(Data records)
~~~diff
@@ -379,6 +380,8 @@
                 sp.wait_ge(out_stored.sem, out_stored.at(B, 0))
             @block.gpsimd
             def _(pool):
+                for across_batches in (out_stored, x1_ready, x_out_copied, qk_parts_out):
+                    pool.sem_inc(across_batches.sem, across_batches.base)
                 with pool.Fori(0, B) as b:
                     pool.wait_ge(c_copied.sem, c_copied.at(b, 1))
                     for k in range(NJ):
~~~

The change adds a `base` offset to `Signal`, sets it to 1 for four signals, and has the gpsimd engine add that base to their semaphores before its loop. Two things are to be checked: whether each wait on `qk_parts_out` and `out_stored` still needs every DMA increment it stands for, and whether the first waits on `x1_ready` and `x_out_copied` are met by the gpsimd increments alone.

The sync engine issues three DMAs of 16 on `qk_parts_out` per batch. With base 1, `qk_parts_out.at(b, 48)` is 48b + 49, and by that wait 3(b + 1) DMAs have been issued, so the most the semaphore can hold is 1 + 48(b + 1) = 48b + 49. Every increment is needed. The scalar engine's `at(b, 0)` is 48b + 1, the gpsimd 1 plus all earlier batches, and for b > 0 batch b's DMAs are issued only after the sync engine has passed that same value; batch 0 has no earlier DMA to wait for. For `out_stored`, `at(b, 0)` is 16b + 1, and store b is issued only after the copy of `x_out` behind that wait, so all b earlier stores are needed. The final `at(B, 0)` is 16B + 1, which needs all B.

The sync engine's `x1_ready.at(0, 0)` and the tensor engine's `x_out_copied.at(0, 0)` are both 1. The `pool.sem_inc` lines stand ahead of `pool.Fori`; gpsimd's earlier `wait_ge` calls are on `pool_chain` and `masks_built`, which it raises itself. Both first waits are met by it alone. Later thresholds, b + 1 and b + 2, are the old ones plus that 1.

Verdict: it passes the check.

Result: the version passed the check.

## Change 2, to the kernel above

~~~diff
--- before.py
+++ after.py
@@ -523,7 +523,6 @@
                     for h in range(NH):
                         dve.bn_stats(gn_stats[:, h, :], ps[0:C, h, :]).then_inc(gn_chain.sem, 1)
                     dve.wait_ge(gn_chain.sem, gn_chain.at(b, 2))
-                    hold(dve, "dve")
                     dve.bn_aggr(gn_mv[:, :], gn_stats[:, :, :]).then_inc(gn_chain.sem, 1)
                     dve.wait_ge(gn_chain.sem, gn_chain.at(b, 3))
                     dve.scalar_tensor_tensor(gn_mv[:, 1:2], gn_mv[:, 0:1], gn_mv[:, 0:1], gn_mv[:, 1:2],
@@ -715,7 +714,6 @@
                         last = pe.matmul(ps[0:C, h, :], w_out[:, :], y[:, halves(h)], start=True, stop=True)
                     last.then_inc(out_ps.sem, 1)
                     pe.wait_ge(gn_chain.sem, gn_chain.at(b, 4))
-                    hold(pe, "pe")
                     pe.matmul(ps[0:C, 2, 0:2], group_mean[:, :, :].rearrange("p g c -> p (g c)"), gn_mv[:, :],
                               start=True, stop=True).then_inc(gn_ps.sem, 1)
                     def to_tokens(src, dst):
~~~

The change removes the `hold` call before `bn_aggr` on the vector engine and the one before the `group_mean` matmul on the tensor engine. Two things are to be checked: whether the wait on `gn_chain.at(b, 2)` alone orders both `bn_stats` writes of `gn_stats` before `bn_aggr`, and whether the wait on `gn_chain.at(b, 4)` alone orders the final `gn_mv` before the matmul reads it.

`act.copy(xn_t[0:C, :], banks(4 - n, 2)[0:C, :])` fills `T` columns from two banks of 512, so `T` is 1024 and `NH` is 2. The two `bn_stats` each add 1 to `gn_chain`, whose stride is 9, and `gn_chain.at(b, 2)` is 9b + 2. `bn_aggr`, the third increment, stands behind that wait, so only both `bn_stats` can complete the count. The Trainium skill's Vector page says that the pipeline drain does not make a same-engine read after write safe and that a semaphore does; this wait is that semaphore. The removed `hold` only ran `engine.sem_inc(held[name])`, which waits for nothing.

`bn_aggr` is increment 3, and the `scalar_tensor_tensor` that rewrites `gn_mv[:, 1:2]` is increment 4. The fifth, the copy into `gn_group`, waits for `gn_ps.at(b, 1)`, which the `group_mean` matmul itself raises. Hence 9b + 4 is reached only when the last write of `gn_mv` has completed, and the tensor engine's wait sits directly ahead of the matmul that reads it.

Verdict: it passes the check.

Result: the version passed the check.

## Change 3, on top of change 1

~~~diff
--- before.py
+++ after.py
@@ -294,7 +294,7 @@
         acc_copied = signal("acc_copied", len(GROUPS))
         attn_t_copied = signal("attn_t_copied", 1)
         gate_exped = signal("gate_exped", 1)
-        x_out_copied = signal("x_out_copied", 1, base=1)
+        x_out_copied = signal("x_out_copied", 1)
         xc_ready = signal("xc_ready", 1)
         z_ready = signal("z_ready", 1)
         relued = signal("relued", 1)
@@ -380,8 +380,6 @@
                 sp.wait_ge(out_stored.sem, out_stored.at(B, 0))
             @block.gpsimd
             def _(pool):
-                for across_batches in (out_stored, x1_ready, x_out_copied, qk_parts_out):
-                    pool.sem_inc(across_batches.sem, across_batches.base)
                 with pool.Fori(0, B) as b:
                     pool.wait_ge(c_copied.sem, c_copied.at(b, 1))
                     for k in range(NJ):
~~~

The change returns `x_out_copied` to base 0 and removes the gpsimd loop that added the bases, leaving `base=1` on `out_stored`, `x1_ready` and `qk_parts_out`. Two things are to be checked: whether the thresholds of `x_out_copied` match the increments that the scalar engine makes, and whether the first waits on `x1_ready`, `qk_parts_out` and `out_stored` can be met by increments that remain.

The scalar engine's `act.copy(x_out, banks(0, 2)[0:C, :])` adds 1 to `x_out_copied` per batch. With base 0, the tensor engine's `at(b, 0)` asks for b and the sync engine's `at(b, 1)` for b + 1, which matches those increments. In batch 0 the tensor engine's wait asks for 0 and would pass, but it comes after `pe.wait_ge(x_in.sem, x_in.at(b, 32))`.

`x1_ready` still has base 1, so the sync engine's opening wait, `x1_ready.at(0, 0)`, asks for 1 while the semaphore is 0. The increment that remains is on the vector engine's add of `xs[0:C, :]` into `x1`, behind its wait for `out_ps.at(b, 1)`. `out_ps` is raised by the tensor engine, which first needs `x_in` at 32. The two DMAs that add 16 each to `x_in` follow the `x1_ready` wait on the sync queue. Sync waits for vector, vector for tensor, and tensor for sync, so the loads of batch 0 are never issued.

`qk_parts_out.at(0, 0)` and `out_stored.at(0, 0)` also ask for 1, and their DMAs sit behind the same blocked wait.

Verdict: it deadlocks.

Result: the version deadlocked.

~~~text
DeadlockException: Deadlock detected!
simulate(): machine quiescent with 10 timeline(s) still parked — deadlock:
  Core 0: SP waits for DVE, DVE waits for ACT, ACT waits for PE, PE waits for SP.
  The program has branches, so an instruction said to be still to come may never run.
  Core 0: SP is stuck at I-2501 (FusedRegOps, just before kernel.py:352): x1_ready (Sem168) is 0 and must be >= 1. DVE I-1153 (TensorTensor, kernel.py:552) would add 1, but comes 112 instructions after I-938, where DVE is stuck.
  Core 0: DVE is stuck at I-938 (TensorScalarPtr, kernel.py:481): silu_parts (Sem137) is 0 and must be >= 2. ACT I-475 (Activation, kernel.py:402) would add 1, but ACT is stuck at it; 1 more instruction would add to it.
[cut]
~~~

### Task brief
Write the records out once more. Each line must match.

### Task result
~~~diff
@@ -379,6 +380,8 @@
                 sp.wait_ge(out_stored.sem, out_stored.at(B, 0))
             @block.gpsimd
             def _(pool):
+                for across_batches in (out_stored, x1_ready, x_out_copied, qk_parts_out):
+                    pool.sem_inc(across_batches.sem, across_batches.base)
                 with pool.Fori(0, B) as b:
                     pool.wait_ge(c_copied.sem, c_copied.at(b, 1))
                     for k in range(NJ):
~~~

The change adds a `base` offset to `Signal`, sets it to 1 for four signals, and has the gpsimd engine add that base to their semaphores before its loop. Two things are to be checked: whether each wait on `qk_parts_out` and `out_stored` still needs every DMA increment it stands for, and whether the first waits on `x1_ready` and `x_out_copied` are met by the gpsimd increments alone.

The sync engine issues three DMAs of 16 on `qk_parts_out` per batch. With base 1, `qk_parts_out.at(b, 48)` is 48b + 49, and by that wait 3(b + 1) DMAs have been issued, so the most the semaphore can hold is 1 + 48(b + 1) = 48b + 49. Every increment is needed. The scalar engine's `at(b, 0)` is 48b + 1, the gpsimd 1 plus all earlier batches, and for b > 0 batch b's DMAs are issued only after the sync engine has passed that same value; batch 0 has no earlier DMA to wait for. For `out_stored`, `at(b, 0)` is 16b + 1, and store b is issued only after the copy of `x_out` behind that wait, so all b earlier stores are needed. The final `at(B, 0)` is 16B + 1, which needs all B.

The sync engine's `x1_ready.at(0, 0)` and the tensor engine's `x_out_copied.at(0, 0)` are both 1. The `pool.sem_inc` lines stand ahead of `pool.Fori`; gpsimd's earlier `wait_ge` calls are on `pool_chain` and `masks_built`, which it raises itself. Both first waits are met by it alone. Later thresholds, b + 1 and b + 2, are the old ones plus that 1.

Verdict: it passes the check.

Result: the version passed the check.

## Change 2, to the kernel above

~~~diff
--- before.py
+++ after.py
@@ -523,7 +523,6 @@
                     for h in range(NH):
                         dve.bn_stats(gn_stats[:, h, :], ps[0:C, h, :]).then_inc(gn_chain.sem, 1)
                     dve.wait_ge(gn_chain.sem, gn_chain.at(b, 2))
-                    hold(dve, "dve")
                     dve.bn_aggr(gn_mv[:, :], gn_stats[:, :, :]).then_inc(gn_chain.sem, 1)
                     dve.wait_ge(gn_chain.sem, gn_chain.at(b, 3))
                     dve.scalar_tensor_tensor(gn_mv[:, 1:2], gn_mv[:, 0:1], gn_mv[:, 0:1], gn_mv[:, 1:2],
@@ -715,7 +714,6 @@
                         last = pe.matmul(ps[0:C, h, :], w_out[:, :], y[:, halves(h)], start=True, stop=True)
                     last.then_inc(out_ps.sem, 1)
                     pe.wait_ge(gn_chain.sem, gn_chain.at(b, 4))
-                    hold(pe, "pe")
                     pe.matmul(ps[0:C, 2, 0:2], group_mean[:, :, :].rearrange("p g c -> p (g c)"), gn_mv[:, :],
                               start=True, stop=True).then_inc(gn_ps.sem, 1)
                     def to_tokens(src, dst):
~~~

The change removes the `hold` call before `bn_aggr` on the vector engine and the one before the `group_mean` matmul on the tensor engine. Two things are to be checked: whether the wait on `gn_chain.at(b, 2)` alone orders both `bn_stats` writes of `gn_stats` before `bn_aggr`, and whether the wait on `gn_chain.at(b, 4)` alone orders the final `gn_mv` before the matmul reads it.

`act.copy(xn_t[0:C, :], banks(4 - n, 2)[0:C, :])` fills `T` columns from two banks of 512, so `T` is 1024 and `NH` is 2. The two `bn_stats` each add 1 to `gn_chain`, whose stride is 9, and `gn_chain.at(b, 2)` is 9b + 2. `bn_aggr`, the third increment, stands behind that wait, so only both `bn_stats` can complete the count. The Trainium skill's Vector page says that the pipeline drain does not make a same-engine read after write safe and that a semaphore does; this wait is that semaphore. The removed `hold` only ran `engine.sem_inc(held[name])`, which waits for nothing.

`bn_aggr` is increment 3, and the `scalar_tensor_tensor` that rewrites `gn_mv[:, 1:2]` is increment 4. The fifth, the copy into `gn_group`, waits for `gn_ps.at(b, 1)`, which the `group_mean` matmul itself raises. Hence 9b + 4 is reached only when the last write of `gn_mv` has completed, and the tensor engine's wait sits directly ahead of the matmul that reads it.

Verdict: it passes the check.

Result: the version passed the check.

## Change 3, on top of change 1

~~~diff
--- before.py
+++ after.py
@@ -294,7 +294,7 @@
         acc_copied = signal("acc_copied", len(GROUPS))
         attn_t_copied = signal("attn_t_copied", 1)
         gate_exped = signal("gate_exped", 1)
-        x_out_copied = signal("x_out_copied", 1, base=1)
+        x_out_copied = signal("x_out_copied", 1)
         xc_ready = signal("xc_ready", 1)
         z_ready = signal("z_ready", 1)
         relued = signal("relued", 1)
@@ -380,8 +380,6 @@
                 sp.wait_ge(out_stored.sem, out_stored.at(B, 0))
             @block.gpsimd
             def _(pool):
-                for across_batches in (out_stored, x1_ready, x_out_copied, qk_parts_out):
-                    pool.sem_inc(across_batches.sem, across_batches.base)
                 with pool.Fori(0, B) as b:
                     pool.wait_ge(c_copied.sem, c_copied.at(b, 1))
                     for k in range(NJ):
~~~

The change returns `x_out_copied` to base 0 and removes the gpsimd loop that added the bases, leaving `base=1` on `out_stored`, `x1_ready` and `qk_parts_out`. Two things are to be checked: whether the thresholds of `x_out_copied` match the increments that the scalar engine makes, and whether the first waits on `x1_ready`, `qk_parts_out` and `out_stored` can be met by increments that remain.

The scalar engine's `act.copy(x_out, banks(0, 2)[0:C, :])` adds 1 to `x_out_copied` per batch. With base 0, the tensor engine's `at(b, 0)` asks for b and the sync engine's `at(b, 1)` for b + 1, which matches those increments. In batch 0 the tensor engine's wait asks for 0 and would pass, but it comes after `pe.wait_ge(x_in.sem, x_in.at(b, 32))`.

`x1_ready` still has base 1, so the sync engine's opening wait, `x1_ready.at(0, 0)`, asks for 1 while the semaphore is 0. The increment that remains is on the vector engine's add of `xs[0:C, :]` into `x1`, behind its wait for `out_ps.at(b, 1)`. `out_ps` is raised by the tensor engine, which first needs `x_in` at 32. The two DMAs that add 16 each to `x_in` follow the `x1_ready` wait on the sync queue. Sync waits for vector, vector for tensor, and tensor for sync, so the loads of batch 0 are never issued.

`qk_parts_out.at(0, 0)` and `out_stored.at(0, 0)` also ask for 1, and their DMAs sit behind the same blocked wait.

Verdict: it deadlocks.

Result: the version deadlocked.

~~~text
DeadlockException: Deadlock detected!
simulate(): machine quiescent with 10 timeline(s) still parked — deadlock:
  Core 0: SP waits for DVE, DVE waits for ACT, ACT waits for PE, PE waits for SP.
  The program has branches, so an instruction said to be still to come may never run.
  Core 0: SP is stuck at I-2501 (FusedRegOps, just before kernel.py:352): x1_ready (Sem168) is 0 and must be >= 1. DVE I-1153 (TensorTensor, kernel.py:552) would add 1, but comes 112 instructions after I-938, where DVE is stuck.
  Core 0: DVE is stuck at I-938 (TensorScalarPtr, kernel.py:481): silu_parts (Sem137) is 0 and must be >= 2. ACT I-475 (Activation, kernel.py:402) would add 1, but ACT is stuck at it; 1 more instruction would add to it.
[cut]
~~~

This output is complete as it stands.